Everyone knows organizations should never send sensitive data such as credit card or social security numbers across the Internet unencrypted, but many organizations think traffic inside their firewalls doesn't require as much protection as traffic that goes outside the perimeter. That's not the case. Attacks can be perpetrated by an employee or by an attacker who finds a foothold on the network. Being attacked by a stranger is a problem, but company employees can do just as much--or even more--damage than a non-employee. Twenty percent of breaches were performed by internal staff, according to a data breach investigation report from Verizon. The median number of records compromised by internal attackers was more than twice as large as records stolen by external attackers (100, 000 to 37,847).
If data has value, protect that data no matter where it travels. A SSN traveling between two applications internally is still valuable to a criminal and thus still at risk, so encrypt the transported payload or the transit. IPsec connections across site-to-site links can be costly and hinder performance, but those costs may be worth the equipment upgrade when compared to the price tag of a breach.
We aren't advocating for full encryption of all the traffic within your enterprise. Selective encryption can strike the right balance between security and usability. A good place to start is with applications that transfer or process any type of personally identifiable information, cardholder data, or proprietary information such as source code.
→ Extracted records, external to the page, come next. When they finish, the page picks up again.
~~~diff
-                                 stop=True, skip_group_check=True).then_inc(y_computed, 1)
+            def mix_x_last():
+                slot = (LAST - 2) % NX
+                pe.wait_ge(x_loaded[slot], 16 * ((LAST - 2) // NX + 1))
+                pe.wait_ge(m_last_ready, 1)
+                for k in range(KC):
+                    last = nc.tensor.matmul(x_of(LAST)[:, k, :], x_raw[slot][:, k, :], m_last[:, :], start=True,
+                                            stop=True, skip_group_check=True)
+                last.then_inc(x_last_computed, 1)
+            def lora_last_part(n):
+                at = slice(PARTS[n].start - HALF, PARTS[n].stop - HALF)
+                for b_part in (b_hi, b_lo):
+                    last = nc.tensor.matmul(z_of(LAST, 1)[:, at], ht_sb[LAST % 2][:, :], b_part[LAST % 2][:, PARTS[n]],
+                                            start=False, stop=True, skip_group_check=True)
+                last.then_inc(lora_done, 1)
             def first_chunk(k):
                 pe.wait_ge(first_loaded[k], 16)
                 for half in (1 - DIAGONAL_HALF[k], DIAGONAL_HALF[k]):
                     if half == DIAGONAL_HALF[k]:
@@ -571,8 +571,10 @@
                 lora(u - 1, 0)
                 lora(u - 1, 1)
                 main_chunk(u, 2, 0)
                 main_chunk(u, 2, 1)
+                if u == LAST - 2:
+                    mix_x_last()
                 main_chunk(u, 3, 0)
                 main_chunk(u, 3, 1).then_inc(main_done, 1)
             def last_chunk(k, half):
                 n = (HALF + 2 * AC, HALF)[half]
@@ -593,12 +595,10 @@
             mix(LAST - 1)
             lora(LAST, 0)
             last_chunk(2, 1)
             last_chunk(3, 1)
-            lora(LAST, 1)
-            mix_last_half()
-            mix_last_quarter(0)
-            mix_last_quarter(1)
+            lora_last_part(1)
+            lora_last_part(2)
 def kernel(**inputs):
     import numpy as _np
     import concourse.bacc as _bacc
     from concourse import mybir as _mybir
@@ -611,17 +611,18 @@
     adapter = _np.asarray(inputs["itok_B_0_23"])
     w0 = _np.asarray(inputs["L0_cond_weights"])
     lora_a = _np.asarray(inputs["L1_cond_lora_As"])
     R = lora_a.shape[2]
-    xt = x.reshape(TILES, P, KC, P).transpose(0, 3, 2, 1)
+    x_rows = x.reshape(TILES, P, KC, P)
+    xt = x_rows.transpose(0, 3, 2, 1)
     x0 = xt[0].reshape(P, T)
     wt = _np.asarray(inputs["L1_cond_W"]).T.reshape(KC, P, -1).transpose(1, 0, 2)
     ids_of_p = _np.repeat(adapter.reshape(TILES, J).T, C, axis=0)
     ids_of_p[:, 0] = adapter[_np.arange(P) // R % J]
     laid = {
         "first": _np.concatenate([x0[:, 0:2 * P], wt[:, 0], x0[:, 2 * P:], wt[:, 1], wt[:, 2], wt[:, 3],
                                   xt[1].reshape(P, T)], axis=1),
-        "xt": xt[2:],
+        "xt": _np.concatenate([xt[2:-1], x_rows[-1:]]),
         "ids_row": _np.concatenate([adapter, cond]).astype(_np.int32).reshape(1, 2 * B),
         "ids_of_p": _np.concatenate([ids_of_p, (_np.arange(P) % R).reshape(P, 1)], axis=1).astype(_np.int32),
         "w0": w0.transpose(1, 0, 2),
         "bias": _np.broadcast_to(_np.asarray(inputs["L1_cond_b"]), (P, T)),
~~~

If the applications can't support encrypted traffic, investigate options such as Stunnel, an open-source program that can encrypt connections between systems that don't support SSL/TLS. This can provide the protection required without burdening the infrastructure. Secure transport also provides other benefits, such as thwarting man-in-the-middle attacks and protecting session data to prevent session hijacks or replay attacks. These benefits should be accounted for in your evaluation.
If you think the risk of compromise is low enough that you don't need to bother with secure transport internally, then you can probably get rid of the access controls you have in place around your databases, too. Right? Wrong. If the data is sensitive enough that you're locking people out when it's at rest, shouldn't it also be protected in transit? Even if that transit is for milliseconds, there is a risk to evaluate.
IT professionals have a responsibility to protect data, our customers, and systems. If my personal information was compromised because an admin did not use SSL, IPsec, or another protection that was available, I would wonder why company didn't value my privacy and security. Wouldn't you?